Problem statement: Find the line with "to disjoint columns." in the entries below, then reproduce it and every line after it down to and including the line with "Prior Instruction I-3753", exactly.

══ Dataset

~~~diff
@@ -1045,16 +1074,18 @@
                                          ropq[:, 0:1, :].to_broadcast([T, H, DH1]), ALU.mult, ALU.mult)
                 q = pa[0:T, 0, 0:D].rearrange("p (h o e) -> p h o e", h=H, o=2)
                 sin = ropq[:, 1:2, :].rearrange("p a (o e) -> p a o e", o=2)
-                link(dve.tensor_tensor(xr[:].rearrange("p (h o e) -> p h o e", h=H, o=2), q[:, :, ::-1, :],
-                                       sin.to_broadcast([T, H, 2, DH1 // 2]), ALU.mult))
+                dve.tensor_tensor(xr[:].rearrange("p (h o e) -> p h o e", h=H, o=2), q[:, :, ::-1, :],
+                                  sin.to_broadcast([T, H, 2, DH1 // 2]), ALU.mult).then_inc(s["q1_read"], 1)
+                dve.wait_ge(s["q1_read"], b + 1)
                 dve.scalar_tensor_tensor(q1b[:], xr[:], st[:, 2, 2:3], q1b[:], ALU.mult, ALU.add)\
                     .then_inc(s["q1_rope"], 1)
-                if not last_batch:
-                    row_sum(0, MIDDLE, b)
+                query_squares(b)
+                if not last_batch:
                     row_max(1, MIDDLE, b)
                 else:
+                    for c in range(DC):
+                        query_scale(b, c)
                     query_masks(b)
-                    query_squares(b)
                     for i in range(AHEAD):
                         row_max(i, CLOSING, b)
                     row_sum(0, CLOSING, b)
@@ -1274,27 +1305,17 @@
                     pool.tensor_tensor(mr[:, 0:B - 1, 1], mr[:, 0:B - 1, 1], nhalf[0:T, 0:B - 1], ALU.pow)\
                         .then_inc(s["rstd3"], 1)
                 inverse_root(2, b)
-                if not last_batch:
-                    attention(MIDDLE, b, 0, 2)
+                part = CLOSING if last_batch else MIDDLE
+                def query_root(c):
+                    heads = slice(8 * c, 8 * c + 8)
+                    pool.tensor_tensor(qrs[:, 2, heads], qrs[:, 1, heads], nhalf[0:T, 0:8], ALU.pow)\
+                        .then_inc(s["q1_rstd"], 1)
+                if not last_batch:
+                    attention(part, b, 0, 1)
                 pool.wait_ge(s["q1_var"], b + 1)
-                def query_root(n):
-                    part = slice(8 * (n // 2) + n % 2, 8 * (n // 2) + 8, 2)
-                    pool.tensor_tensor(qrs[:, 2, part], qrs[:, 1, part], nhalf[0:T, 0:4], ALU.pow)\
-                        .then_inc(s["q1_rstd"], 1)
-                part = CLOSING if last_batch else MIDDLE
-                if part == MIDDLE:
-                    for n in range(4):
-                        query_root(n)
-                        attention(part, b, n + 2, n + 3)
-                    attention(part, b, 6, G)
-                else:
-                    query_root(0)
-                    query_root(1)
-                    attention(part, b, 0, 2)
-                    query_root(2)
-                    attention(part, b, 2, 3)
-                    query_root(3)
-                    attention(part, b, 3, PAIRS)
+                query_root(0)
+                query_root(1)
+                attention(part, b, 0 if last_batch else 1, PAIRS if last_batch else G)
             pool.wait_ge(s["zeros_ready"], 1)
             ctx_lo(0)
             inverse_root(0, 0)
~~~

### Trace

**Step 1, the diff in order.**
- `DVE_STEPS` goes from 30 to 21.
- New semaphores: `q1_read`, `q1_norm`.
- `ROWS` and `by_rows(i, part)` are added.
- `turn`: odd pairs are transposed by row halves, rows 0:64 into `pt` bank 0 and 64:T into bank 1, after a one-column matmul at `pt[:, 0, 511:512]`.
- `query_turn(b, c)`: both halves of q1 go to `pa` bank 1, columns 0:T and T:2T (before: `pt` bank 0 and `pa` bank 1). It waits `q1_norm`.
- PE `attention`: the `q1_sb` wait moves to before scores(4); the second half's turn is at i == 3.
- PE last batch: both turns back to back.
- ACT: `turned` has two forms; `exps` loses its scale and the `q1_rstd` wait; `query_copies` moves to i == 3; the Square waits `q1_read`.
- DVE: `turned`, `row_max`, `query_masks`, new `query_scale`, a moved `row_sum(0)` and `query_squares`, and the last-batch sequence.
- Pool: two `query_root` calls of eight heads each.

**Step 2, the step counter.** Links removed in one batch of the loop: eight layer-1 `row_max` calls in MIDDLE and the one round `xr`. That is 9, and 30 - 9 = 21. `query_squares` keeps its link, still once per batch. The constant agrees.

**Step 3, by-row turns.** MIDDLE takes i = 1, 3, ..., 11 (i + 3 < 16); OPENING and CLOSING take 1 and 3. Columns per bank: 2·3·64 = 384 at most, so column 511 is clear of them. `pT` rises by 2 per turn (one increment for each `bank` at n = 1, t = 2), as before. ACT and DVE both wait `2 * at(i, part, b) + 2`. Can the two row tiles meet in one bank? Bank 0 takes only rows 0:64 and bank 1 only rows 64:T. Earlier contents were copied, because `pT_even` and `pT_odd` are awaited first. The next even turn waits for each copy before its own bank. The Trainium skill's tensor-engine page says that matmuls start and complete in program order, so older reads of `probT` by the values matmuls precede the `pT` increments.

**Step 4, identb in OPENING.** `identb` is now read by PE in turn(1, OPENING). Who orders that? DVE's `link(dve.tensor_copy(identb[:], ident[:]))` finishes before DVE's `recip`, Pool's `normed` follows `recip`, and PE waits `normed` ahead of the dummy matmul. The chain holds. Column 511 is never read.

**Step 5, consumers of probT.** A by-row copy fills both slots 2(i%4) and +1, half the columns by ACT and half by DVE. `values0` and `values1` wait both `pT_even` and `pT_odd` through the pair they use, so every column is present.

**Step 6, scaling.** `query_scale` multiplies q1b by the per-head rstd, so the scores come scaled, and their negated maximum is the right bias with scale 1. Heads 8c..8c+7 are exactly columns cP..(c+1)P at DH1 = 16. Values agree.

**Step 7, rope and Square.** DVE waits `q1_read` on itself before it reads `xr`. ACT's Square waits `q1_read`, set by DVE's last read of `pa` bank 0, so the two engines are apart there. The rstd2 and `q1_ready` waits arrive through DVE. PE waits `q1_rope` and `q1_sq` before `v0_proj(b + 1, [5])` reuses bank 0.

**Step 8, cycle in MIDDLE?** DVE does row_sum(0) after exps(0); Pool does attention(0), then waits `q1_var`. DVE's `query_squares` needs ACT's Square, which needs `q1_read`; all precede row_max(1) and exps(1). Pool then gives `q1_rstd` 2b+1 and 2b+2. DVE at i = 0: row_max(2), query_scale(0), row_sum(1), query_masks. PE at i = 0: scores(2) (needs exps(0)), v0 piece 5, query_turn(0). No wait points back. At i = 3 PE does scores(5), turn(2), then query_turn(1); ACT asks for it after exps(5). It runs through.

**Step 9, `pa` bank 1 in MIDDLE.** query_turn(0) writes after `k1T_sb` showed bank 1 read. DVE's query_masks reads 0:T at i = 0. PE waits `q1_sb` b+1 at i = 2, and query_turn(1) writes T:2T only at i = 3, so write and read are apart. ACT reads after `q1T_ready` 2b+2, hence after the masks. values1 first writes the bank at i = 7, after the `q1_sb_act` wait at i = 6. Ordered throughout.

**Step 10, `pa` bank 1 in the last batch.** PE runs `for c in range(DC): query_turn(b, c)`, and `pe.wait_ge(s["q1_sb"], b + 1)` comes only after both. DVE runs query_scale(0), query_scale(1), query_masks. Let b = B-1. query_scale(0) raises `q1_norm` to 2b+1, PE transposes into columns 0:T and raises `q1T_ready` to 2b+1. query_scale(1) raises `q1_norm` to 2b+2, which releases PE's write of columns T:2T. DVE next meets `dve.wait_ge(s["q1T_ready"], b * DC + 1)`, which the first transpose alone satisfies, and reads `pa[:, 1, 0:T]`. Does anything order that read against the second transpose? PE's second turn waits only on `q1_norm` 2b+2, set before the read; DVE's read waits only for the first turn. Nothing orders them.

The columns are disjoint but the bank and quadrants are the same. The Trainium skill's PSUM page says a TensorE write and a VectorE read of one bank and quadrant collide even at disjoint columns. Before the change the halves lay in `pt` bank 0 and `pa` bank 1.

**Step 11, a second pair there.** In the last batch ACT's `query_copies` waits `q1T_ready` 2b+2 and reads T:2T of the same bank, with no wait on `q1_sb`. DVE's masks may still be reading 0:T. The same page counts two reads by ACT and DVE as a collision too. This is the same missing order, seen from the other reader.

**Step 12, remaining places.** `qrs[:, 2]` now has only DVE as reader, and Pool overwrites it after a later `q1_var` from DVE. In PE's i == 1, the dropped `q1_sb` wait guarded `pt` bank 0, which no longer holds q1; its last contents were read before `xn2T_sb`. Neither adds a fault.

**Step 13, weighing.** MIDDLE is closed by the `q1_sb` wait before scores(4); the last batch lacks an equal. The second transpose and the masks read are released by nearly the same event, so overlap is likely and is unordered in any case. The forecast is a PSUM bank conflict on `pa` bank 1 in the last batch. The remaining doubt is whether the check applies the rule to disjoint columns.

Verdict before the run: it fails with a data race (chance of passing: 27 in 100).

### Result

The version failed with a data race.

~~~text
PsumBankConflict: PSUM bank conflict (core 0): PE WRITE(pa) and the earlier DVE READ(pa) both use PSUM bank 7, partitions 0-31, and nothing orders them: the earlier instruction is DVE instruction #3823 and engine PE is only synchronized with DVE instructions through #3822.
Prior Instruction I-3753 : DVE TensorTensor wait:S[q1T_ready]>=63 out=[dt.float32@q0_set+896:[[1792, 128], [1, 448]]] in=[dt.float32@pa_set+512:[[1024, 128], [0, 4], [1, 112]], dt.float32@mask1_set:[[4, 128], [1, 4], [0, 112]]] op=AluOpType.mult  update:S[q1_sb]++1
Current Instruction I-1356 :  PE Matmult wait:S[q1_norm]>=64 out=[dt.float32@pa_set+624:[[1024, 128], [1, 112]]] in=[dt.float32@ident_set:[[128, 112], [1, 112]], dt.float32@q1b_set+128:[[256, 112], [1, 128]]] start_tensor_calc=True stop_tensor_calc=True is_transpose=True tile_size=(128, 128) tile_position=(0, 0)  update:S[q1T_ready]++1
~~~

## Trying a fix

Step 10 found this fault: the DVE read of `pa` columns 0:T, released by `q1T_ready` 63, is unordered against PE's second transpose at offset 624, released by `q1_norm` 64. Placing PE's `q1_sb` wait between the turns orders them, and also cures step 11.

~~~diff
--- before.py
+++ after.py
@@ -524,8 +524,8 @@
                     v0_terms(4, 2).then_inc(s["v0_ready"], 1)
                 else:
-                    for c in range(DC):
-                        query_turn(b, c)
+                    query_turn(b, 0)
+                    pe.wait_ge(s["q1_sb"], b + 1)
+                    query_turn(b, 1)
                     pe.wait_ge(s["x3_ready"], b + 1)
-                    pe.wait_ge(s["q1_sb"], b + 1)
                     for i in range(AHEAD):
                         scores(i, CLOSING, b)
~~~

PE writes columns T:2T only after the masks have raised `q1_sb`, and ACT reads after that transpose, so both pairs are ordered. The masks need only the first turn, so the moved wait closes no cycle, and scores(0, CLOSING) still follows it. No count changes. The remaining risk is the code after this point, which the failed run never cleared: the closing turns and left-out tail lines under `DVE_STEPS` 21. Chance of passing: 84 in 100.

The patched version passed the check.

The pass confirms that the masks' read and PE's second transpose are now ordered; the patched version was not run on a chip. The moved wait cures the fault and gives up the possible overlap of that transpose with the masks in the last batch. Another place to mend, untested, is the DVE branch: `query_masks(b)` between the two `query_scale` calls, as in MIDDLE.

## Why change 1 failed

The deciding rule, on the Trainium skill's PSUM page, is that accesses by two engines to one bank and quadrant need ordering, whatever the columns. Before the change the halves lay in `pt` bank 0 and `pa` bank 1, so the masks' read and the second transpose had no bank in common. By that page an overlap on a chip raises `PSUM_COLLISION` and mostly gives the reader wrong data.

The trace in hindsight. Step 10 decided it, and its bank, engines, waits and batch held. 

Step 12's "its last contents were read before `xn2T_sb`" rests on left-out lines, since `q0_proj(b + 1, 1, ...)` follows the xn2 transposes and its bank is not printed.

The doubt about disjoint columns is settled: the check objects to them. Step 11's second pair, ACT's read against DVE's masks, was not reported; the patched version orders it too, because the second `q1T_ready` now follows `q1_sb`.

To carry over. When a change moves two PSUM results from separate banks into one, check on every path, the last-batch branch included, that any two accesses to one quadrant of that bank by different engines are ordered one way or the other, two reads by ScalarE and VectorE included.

════

Written solution:
**Step 13, weighing.** MIDDLE is closed by the `q1_sb` wait before scores(4); the last batch lacks an equal. The second transpose and the masks read are released by nearly the same event, so overlap is likely and is unordered in any case. The forecast is a PSUM bank conflict on `pa` bank 1 in the last batch. The remaining doubt is whether the check applies the rule to disjoint columns.

Verdict before the run: it fails with a data race (chance of passing: 27 in 100).

### Result

The version failed with a data race.

~~~text
PsumBankConflict: PSUM bank conflict (core 0): PE WRITE(pa) and the earlier DVE READ(pa) both use PSUM bank 7, partitions 0-31, and nothing orders them: the earlier instruction is DVE instruction #3823 and engine PE is only synchronized with DVE instructions through #3822.
Prior Instruction I-3753 : DVE TensorTensor wait:S[q1T_ready]>=63 out=[dt.float32@q0_set+896:[[1792, 128], [1, 448]]] in=[dt.float32@pa_set+512:[[1024, 128], [0, 4], [1, 112]], dt.float32@mask1_set:[[4, 128], [1, 4], [0, 112]]] op=AluOpType.mult  update:S[q1_sb]++1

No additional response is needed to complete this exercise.